Lasst den Ragi, der kriegt wahrscheinlich den ganzen Tag in der Five Guys Filiale Wolfsburg mit seiner roten Schürze um den Hals dermaßen Sprüche vor den Latz geknallt, dass wir froh sein müssen, als Stamm-laut.de-User die einzig Betroffenen zu sein. Ist für uns nicht schön, aber Scheiße fließt immer von oben nach unten. Sowohl bei Five Guys, als auch bei laut.de
Die ersten beiden Wörter in deinem Kommentar sagen schon alles über dich aus: "Keine Ahnung..."
Ich glaube, ich bin statistikmäßig sogar mit vergleichsweise wenigen Kommentaren pro Woche am Start. Stromae bleibt trotzdem Sondermüll. Und aufs Französisch kams mir jetzt nicht so an. Klar, es klingt für mich halt immer, als würde ein sturzbesoffener Nuschler alle paar Worte vergessen, was er sagen wollte. Aber wenn der Typ halt seit Jahren in derselben Tonlage langsam vor sich hin spricht, fällts erst besonders auf.
Ach Ragi...
Was'n Lappen, in der Tat. Hat der doch glatt guten Musikgeschmack...!
Keine Ahnung, obs die inhaltliche Banalität, der unnötig polemisierende Ausdruck in einer hässlichen Sprache oder etwas anderes ist. Irgendwas an diesem Kommentar lässt meine Eingeweide sich zusammenziehen und die Fußnägel aufrollen. Selten so ne mysteriöse Abneigung gegen einen Kommentar gehabt.

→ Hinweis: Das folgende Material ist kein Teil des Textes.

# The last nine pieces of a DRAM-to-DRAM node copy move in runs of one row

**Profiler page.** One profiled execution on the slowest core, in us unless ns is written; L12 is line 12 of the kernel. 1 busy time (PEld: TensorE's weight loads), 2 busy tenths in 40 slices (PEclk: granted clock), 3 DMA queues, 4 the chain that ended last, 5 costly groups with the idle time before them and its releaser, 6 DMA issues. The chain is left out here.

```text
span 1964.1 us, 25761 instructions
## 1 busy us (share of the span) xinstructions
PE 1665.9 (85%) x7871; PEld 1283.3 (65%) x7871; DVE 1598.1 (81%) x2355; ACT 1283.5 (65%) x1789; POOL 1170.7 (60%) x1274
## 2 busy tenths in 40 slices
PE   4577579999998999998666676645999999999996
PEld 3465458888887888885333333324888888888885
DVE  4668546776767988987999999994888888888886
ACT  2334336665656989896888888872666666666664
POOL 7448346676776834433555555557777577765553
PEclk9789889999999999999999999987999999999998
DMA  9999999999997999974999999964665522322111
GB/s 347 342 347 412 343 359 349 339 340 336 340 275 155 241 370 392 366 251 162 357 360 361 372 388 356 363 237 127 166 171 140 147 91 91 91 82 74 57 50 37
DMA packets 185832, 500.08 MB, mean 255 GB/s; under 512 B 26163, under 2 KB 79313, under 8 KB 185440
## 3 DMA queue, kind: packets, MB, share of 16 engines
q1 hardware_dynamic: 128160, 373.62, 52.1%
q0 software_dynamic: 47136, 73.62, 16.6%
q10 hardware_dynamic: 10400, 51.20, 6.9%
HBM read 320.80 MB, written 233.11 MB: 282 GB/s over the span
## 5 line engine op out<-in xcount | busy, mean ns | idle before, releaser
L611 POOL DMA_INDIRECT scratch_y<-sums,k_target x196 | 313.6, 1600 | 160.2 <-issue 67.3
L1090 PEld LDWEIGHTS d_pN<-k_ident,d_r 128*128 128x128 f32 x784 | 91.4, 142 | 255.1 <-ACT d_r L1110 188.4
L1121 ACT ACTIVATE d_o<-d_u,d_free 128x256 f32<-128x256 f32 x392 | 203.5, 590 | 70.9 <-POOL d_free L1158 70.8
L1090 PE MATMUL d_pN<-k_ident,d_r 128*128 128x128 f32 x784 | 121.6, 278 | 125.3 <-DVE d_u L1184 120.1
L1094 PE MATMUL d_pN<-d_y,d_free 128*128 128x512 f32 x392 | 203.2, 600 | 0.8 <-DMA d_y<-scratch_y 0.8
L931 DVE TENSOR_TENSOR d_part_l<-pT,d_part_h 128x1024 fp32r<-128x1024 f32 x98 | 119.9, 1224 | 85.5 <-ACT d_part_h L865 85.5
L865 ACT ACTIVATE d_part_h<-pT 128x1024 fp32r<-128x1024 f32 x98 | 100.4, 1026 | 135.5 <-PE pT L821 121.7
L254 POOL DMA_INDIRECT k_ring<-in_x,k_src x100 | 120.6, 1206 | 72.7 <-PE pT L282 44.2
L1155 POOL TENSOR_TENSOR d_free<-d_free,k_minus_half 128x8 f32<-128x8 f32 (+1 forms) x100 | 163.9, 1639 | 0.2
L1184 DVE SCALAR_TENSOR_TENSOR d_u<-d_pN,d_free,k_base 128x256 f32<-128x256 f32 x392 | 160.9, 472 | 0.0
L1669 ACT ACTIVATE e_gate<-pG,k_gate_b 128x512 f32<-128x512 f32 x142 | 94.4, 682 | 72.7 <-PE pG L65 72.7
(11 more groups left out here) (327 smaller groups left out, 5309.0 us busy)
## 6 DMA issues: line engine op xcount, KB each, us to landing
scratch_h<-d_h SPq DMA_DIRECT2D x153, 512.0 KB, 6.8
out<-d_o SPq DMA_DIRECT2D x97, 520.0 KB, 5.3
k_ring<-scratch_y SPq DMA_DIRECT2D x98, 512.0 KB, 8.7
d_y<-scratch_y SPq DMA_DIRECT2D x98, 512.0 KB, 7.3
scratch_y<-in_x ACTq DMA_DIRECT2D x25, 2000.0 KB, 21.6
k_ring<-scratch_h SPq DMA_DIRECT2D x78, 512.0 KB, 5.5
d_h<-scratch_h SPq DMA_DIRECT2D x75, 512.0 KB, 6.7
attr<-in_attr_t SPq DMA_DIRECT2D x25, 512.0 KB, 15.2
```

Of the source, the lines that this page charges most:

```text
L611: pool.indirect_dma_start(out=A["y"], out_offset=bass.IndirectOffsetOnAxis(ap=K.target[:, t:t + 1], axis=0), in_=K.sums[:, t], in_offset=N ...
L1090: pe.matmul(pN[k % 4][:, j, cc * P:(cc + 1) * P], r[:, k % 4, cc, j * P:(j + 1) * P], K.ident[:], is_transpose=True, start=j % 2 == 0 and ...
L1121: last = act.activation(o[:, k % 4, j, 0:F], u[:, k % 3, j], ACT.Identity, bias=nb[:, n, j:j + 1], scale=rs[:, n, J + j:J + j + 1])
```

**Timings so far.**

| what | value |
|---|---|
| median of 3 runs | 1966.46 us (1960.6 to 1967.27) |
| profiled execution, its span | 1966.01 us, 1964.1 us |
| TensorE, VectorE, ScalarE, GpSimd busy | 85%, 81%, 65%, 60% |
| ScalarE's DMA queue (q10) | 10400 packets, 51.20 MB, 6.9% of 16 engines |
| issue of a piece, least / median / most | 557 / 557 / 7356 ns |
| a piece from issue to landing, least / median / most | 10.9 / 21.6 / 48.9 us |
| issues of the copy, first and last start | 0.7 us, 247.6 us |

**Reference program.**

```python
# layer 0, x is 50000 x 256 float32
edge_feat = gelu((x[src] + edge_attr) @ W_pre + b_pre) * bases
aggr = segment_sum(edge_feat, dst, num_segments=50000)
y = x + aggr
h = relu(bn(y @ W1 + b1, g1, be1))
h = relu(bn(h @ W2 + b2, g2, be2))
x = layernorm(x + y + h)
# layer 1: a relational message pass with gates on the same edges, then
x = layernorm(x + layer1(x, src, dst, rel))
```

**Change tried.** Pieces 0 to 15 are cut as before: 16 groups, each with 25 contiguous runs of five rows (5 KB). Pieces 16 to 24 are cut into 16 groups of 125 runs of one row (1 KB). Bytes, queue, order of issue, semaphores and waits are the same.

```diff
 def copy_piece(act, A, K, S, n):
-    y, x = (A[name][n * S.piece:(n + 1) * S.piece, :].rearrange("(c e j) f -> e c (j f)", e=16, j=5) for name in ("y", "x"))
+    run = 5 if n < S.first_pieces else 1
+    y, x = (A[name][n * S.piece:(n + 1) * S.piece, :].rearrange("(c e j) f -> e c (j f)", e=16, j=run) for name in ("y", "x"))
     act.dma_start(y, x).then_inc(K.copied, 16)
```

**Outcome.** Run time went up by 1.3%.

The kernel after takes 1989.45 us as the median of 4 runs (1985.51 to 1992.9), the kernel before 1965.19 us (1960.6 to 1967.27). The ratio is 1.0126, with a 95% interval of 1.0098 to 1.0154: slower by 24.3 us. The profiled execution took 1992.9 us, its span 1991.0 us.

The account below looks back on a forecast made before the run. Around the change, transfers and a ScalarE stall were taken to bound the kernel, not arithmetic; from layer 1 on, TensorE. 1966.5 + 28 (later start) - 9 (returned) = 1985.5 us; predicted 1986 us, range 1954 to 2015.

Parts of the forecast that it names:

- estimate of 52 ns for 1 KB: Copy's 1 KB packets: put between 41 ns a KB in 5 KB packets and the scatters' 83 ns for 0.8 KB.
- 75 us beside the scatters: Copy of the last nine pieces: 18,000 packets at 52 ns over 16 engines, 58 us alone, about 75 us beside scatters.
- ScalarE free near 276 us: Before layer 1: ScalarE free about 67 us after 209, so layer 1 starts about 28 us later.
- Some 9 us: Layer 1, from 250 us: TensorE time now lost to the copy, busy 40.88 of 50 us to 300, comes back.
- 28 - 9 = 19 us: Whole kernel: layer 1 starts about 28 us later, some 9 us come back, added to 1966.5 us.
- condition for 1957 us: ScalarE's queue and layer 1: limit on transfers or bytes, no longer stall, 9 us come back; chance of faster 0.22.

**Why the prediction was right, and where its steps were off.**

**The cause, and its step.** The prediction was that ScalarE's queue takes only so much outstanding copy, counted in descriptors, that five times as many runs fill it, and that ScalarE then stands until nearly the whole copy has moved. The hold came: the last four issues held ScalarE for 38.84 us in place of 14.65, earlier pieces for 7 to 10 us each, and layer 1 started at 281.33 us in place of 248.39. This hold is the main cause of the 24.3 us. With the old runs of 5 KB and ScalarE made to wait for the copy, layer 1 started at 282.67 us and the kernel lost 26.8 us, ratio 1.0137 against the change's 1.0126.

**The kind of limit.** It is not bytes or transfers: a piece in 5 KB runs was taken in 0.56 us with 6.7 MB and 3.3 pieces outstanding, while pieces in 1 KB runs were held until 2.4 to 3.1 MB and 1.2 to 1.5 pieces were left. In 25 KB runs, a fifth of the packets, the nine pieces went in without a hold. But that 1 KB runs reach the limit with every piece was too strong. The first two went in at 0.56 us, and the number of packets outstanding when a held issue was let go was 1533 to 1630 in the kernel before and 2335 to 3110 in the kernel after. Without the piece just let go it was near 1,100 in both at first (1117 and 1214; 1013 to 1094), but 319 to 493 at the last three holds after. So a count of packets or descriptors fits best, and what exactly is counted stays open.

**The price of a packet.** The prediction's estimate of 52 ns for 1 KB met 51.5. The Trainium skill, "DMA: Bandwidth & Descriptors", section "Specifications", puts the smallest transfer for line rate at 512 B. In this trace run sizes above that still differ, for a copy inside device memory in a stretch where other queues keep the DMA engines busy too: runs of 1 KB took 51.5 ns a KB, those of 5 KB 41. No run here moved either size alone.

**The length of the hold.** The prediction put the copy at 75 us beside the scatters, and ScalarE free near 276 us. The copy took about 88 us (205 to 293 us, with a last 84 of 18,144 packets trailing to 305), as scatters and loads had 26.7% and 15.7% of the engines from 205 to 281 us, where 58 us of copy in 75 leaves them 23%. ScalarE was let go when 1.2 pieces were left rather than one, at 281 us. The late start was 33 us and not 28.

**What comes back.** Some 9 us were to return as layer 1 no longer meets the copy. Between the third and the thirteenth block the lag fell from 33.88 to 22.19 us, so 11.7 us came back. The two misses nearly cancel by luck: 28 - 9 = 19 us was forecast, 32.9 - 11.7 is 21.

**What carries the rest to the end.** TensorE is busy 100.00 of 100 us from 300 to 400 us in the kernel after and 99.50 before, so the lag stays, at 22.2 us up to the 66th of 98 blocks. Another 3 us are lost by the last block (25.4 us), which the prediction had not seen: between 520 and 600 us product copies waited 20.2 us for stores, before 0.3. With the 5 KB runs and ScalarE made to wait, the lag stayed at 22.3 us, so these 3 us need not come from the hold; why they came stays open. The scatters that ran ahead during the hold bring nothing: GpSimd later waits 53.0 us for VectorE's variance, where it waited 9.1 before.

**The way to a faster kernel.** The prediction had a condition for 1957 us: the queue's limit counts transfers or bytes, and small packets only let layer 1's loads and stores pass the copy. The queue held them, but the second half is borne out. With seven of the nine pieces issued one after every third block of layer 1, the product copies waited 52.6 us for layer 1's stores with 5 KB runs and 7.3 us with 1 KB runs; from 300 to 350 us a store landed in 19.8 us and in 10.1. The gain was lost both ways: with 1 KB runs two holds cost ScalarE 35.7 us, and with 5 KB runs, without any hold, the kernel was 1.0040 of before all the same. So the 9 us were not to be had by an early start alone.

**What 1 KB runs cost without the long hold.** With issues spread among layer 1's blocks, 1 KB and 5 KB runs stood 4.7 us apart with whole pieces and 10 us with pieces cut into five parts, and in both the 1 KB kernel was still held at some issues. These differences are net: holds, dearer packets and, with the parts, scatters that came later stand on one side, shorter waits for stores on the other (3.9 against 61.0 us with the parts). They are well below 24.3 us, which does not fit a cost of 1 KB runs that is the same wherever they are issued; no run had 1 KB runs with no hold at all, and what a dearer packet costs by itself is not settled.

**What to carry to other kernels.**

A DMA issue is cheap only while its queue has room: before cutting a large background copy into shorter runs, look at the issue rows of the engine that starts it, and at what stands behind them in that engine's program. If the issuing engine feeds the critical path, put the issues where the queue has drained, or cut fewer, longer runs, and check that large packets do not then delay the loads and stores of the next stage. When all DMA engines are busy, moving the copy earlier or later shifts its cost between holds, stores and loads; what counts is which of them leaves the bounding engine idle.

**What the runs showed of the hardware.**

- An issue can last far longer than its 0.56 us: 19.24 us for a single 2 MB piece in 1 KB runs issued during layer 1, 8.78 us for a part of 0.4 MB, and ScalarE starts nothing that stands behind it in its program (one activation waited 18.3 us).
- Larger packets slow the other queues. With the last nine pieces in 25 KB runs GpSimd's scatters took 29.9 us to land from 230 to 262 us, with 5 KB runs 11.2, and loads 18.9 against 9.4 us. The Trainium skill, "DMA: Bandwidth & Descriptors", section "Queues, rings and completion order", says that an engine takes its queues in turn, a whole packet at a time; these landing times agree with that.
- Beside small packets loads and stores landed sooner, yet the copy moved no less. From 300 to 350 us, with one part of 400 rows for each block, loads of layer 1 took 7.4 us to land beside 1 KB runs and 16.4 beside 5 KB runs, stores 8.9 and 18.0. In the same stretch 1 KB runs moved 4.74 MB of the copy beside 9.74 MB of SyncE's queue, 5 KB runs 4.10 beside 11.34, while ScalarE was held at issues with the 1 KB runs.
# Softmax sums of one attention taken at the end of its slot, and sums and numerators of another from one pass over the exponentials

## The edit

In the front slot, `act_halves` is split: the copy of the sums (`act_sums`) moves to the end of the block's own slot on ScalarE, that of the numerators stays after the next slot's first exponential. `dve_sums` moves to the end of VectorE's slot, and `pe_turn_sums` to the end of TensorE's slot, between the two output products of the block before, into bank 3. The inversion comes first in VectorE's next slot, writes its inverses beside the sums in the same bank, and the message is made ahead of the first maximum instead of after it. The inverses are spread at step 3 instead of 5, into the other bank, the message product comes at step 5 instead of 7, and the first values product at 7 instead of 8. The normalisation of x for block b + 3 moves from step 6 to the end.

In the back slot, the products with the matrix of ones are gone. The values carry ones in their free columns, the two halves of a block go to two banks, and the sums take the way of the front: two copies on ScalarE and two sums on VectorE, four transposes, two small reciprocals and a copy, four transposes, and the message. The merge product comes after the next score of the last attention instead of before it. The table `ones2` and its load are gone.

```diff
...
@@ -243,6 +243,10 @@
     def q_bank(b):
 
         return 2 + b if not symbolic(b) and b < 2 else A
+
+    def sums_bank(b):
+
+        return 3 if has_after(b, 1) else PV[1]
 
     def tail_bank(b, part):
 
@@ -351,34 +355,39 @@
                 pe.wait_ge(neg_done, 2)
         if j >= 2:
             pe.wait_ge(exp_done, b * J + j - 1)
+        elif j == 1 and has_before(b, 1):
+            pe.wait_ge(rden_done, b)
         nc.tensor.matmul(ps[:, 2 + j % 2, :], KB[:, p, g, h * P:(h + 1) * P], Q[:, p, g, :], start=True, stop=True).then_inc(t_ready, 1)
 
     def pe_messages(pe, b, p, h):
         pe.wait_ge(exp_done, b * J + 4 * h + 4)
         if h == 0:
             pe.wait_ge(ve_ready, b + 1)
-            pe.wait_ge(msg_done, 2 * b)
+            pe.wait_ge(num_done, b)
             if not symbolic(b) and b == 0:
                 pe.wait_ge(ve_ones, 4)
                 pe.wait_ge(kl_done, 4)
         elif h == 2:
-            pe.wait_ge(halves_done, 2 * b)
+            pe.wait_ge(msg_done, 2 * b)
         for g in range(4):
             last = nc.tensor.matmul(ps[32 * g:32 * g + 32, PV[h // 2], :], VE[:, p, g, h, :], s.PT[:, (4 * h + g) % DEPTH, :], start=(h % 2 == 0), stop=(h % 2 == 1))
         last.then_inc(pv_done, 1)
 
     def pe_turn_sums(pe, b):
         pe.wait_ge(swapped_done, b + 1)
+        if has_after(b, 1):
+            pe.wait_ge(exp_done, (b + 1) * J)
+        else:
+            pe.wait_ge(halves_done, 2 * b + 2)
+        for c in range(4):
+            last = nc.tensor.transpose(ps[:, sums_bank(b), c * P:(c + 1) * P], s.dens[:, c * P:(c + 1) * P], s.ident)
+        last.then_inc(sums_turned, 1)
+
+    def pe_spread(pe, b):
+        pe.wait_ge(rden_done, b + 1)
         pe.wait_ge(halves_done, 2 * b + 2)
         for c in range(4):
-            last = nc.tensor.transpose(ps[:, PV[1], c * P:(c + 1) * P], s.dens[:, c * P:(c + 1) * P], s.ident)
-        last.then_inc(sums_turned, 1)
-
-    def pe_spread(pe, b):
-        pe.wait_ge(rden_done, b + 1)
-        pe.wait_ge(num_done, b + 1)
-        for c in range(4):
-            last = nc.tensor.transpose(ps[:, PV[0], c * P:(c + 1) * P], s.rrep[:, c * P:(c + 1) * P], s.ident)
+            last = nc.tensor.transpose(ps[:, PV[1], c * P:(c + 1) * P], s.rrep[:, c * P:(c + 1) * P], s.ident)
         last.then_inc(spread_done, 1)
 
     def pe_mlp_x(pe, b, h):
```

Im Ernst: Als jemand, der sich Stromaes Musik privat eher nicht gibt, muss ich doch fragen, was hier eigentlich schiefgelaufen ist. Hässliche Sprache? Bitte was? Musikalische Banalität? Und dann fällt noch der Begriff Sondermüll. Aber was solls. Gibt Reaktionen en masse und ich spiel da auch noch mit, weil dumm. Es sei gegönnt.
Hach, wie schön. Dieser Faden ist mein Lied. Einfach wundervoll.
... kurz noch: Ragis OP hätte im Übrigen von Stromae selbst verfasst werden können. Jetzt bekommst du auch endlich mal eins von mir: ❤️
... auf französisch dann, selbstredend.
Krass. Nach 7 Jahren und 2 komplett verkackten Reviews habt ihr endlich mal jemanden an Stromae gesetzt, der Französisch kann und die Texte versteht. Ganz viel Liebe dafür, Album ist ebenso groß wie schon die ersten ♥
Gelungenes Comeback-Album. Richtig gut.
Dieser Kommentar wurde wegen eines Verstoßes gegen die Hausordnung durch einen laut.de-Moderator entfernt.
Nickname scheiße, Kommentar indiskutabel. Wie sehr muss man dich in der Vergangenheit nicht lieb gehabt haben?
Ach, du lutscht also gerne Schwänze in deiner Freizeit. Nett dich zu bewerben, ich halte das in Evidenz.
Klar mag ich das, aber warum ist das relevant und warum interessiert dich das ? Bist du interessiert?
Fang mal mit den Eiern an und ich entscheide dann spontan, ob du an die Zuckerstange darfst.
nice, endlich mal ein zweiter Schwuli hier. Auf was stehst du sonst so? Ich eigentlich auf alles, außer was so ins Klo gehört.
Nein, heute keine Belohnung für dich. Du quasselst zu viel und bläst zu wenig.
Grossartiges Album, verdiente Rezi!
Hach, wie schön. L'Enfer ist mein Lied. Einfach wundervoll.